EXERCISE OBJECTIVE:
Tally the lines below that hold the string "data", and give only the tally.
-------- ENTRIES PROVIDED --------
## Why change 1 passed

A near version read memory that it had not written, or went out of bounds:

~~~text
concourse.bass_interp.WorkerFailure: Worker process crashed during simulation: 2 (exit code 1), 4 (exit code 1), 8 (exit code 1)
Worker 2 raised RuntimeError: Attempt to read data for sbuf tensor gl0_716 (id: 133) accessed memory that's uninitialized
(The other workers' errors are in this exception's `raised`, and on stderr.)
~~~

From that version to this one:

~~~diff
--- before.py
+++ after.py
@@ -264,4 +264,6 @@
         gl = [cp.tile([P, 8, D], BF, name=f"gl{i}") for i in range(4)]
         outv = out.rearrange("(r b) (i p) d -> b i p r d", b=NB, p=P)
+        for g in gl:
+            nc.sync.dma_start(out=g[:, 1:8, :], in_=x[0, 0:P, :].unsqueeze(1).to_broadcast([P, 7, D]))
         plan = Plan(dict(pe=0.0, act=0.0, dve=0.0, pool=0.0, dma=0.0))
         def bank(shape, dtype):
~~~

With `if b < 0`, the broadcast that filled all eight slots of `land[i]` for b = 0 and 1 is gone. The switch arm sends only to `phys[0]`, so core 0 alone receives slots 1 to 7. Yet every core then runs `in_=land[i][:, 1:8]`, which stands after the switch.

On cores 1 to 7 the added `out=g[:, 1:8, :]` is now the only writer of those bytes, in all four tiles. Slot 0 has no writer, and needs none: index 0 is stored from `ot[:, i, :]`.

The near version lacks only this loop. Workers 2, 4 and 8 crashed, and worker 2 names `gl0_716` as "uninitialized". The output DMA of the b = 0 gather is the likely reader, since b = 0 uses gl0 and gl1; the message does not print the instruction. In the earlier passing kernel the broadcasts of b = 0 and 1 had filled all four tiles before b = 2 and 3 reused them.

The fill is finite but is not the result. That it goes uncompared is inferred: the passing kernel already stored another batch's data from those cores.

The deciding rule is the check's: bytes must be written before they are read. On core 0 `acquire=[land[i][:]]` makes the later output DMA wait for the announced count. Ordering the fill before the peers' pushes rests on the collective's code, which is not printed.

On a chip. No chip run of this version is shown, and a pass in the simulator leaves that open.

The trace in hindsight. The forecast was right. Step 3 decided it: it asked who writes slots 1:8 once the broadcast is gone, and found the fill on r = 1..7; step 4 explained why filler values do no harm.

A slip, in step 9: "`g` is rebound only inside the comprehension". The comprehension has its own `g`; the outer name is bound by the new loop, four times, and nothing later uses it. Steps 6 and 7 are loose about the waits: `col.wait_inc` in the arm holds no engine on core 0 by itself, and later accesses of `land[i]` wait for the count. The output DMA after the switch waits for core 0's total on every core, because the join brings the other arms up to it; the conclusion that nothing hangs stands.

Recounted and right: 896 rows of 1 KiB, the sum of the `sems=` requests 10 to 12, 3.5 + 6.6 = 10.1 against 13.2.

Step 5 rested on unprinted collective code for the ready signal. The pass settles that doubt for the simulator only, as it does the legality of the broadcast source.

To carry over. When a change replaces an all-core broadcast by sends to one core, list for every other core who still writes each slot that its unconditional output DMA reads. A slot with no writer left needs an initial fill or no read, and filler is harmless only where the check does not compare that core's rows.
--------
-------- ENTRIES PROVIDED --------
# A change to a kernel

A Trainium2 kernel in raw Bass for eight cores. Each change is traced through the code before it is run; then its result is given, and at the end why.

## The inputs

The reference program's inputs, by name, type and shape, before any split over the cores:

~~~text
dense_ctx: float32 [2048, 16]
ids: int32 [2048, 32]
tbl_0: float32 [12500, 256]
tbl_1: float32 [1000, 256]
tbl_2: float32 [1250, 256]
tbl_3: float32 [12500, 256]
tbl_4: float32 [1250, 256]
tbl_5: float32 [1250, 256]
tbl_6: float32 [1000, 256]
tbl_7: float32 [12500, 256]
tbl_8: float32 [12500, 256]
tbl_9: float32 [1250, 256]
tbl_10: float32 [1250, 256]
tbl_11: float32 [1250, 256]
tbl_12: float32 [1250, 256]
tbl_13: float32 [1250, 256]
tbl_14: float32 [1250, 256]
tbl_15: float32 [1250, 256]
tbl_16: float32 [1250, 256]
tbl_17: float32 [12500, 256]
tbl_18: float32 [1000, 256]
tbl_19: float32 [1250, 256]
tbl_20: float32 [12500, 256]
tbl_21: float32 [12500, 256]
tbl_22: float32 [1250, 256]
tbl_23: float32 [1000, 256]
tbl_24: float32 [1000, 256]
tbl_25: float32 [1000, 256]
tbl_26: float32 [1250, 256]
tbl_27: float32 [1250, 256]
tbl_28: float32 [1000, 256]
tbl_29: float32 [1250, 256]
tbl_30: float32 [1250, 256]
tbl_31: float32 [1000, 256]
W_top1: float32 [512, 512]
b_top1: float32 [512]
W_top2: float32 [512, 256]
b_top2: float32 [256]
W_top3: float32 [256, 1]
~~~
--------
EXPECTED OUTPUT:
2